To understand how plastics are made, it is helpful to know something about the chemistry of polymers. The polymers in plastics are made up of small molecules called monomers. Most of these molecules are composed of carbon, hydrogen, nitrogen, and oxygen atoms. Some include chlorine, fluorine, silicon, or sulfur atoms.
A polymer chain consists of hundreds, thousands, or even millions of monomer links. In some polymers, these links are made up of the same kind of monomer, repeated over and over again. Others are composed of two or more kinds of monomers, which may be linked randomly or in alternating sequences. In some polymers, blocks of one kind of monomer are joined to blocks of another kind.
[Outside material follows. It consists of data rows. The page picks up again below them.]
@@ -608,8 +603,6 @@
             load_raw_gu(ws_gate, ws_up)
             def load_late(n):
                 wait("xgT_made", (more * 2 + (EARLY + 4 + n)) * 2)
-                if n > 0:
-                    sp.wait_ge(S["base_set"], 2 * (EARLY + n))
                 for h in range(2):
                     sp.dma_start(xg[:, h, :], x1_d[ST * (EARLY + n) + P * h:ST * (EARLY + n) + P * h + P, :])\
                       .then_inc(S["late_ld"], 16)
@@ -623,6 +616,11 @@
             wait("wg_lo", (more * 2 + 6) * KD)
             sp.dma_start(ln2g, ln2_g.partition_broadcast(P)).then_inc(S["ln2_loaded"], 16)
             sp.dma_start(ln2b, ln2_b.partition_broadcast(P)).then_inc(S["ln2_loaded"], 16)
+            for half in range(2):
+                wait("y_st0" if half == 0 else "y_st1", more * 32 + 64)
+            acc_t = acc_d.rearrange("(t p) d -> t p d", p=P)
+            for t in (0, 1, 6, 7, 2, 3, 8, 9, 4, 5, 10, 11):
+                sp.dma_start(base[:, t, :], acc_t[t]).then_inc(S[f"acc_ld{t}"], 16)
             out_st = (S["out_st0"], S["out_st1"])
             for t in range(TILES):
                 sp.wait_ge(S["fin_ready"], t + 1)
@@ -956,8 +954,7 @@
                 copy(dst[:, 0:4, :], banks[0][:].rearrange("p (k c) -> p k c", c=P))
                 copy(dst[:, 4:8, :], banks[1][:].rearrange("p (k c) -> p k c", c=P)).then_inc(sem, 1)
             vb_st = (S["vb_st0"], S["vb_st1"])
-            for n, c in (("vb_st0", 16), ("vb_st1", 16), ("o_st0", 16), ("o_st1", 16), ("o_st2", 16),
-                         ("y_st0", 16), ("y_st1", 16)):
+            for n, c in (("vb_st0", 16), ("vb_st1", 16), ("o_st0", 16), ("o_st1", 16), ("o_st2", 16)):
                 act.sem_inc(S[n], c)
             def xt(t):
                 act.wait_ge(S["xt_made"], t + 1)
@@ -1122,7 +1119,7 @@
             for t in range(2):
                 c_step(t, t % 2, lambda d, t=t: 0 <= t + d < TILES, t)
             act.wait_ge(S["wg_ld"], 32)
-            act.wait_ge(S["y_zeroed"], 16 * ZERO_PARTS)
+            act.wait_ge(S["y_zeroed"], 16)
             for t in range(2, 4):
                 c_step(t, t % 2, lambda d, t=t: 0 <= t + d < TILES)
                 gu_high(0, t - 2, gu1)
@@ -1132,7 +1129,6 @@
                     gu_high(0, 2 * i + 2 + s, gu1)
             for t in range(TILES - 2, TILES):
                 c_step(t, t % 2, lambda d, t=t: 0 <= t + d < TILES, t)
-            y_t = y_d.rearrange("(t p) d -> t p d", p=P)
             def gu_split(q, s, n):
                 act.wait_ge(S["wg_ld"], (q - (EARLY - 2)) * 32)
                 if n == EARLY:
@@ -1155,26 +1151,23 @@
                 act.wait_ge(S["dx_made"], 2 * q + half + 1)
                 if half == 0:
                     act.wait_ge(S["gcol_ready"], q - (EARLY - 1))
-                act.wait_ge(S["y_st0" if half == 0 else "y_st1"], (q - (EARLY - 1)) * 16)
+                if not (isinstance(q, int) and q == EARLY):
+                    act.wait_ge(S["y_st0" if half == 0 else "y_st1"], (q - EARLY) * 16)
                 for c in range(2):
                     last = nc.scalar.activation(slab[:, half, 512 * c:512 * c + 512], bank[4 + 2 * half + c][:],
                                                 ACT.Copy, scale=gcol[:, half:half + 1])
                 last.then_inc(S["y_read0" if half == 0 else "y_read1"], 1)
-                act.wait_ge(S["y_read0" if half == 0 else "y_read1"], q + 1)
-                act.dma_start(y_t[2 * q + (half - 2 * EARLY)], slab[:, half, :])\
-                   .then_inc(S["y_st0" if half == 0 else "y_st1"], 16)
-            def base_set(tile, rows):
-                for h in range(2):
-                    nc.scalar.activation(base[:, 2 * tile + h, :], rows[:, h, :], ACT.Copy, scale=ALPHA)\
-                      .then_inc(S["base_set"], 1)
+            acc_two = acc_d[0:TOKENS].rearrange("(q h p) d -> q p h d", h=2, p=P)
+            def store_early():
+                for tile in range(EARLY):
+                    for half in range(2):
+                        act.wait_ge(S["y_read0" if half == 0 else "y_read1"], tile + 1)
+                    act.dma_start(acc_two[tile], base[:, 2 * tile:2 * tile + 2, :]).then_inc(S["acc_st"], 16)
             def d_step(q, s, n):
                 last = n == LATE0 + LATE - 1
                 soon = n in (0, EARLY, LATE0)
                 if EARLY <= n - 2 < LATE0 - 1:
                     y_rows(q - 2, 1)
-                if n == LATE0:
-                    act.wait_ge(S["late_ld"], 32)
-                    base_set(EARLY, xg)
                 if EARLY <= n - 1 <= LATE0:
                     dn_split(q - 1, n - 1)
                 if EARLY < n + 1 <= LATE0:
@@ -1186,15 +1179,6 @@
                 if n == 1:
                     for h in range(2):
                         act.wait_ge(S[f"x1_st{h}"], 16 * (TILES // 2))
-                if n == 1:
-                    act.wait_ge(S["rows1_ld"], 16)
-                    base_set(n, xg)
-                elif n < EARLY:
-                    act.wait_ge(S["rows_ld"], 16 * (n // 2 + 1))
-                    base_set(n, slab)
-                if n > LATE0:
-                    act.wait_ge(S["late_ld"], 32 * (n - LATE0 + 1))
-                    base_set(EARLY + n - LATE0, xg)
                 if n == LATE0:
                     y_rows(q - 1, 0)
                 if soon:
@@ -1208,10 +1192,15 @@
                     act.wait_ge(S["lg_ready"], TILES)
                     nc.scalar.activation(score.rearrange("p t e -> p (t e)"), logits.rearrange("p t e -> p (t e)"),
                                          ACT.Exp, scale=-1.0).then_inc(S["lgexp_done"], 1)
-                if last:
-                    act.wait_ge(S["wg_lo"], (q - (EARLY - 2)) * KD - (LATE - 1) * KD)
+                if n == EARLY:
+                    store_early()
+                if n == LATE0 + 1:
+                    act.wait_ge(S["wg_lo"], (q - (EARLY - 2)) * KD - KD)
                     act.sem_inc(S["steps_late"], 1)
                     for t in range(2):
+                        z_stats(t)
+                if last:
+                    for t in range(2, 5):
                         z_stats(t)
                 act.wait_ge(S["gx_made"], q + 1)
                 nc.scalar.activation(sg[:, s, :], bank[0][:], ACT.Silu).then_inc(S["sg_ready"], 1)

Generally, plastic can be classified as either thermoplastics or thermosetting plastics. The difference between the two types is due to their chemical structure, i.e. the way the large chains of molecules are constructed. When heated, the long chains of polymers in thermoplastics are able to move apart and if put under pressure they can slide past each other. This is why thermoplastics can be shaped. Thermosetting plastics cannot be shaped because they have chemical linkages between their long chains of monomers.
These linkages are called crosslinks because they join individual strands of chains in the plastic's structure and are unable to change after polymerization has occurred. Making plastic products involves seven main processes to shape plastics into products. They are (1) moulding, (2) casting, (3) extrusion, (4) calendering, (5) laminating, (6) foaming, and (7) thermoforming. Moulding is a shaping technique in which force is applied to the plastic material during and after it enters the mould.
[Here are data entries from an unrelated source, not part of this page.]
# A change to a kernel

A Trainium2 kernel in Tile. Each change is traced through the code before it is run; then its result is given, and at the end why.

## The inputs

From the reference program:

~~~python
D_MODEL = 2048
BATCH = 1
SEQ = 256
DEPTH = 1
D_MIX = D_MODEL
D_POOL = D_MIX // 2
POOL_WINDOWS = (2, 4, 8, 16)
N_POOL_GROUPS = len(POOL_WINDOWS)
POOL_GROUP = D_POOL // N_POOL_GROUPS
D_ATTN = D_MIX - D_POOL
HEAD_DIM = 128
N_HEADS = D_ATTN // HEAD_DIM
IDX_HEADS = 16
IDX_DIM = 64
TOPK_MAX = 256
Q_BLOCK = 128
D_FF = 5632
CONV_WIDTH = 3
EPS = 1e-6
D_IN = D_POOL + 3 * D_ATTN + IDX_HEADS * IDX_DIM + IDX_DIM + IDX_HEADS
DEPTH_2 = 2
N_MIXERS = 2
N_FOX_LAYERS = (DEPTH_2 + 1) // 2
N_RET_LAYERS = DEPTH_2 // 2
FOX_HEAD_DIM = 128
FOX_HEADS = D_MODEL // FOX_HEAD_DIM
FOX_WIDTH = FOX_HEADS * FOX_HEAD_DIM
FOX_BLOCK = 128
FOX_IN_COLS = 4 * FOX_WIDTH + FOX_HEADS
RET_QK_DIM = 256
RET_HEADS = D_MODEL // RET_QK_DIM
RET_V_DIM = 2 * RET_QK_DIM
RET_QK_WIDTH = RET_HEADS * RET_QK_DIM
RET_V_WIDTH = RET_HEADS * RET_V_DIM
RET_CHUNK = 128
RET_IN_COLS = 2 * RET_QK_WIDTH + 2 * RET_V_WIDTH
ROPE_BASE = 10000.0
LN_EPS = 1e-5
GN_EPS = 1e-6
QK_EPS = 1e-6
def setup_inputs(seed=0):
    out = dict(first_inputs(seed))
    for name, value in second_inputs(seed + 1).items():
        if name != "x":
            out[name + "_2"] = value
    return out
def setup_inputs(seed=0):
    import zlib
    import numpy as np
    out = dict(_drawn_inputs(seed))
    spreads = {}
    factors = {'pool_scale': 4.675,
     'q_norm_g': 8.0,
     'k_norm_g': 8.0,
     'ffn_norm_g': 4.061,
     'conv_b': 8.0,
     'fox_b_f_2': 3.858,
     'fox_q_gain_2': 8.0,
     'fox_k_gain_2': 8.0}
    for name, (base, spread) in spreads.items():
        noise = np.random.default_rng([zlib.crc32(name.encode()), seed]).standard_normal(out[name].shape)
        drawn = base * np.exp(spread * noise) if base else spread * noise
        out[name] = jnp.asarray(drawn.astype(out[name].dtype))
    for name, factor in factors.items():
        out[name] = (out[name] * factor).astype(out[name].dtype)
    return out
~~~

Casting, unlike moulding, does not depend on any external pressure to shape the plastics. Extrusion is used to produce pipes, rods, fibres, wire coatings, and other products that have the same shape along their entire length. Calendering produces a continuous plastic sheet or film by pressing molten plastics between pairs of polished, heated rollers. Laminating uses plastics to bind together stacks of fibreglass, wood, paper, cloth, or metal-foil sheets. Foaming refers to the steps of melting, shaping, and solidifying. Thermoforming is an inexpensive process used to mould items from sheets of plastics.
The industry of plastics is continually developing or modifying materials to further extend the incredible range of plastics already meeting our needs and enhancing the world's technological progress. However, as useful as they are, plastics do have drawbacks. The biggest problem is that most plastics take a very long time to decompose (break down into simple compounds). Deciding how to dispose of plastic wastes has become a major environmental concern, for consumers of plastic product as well as those who produce it.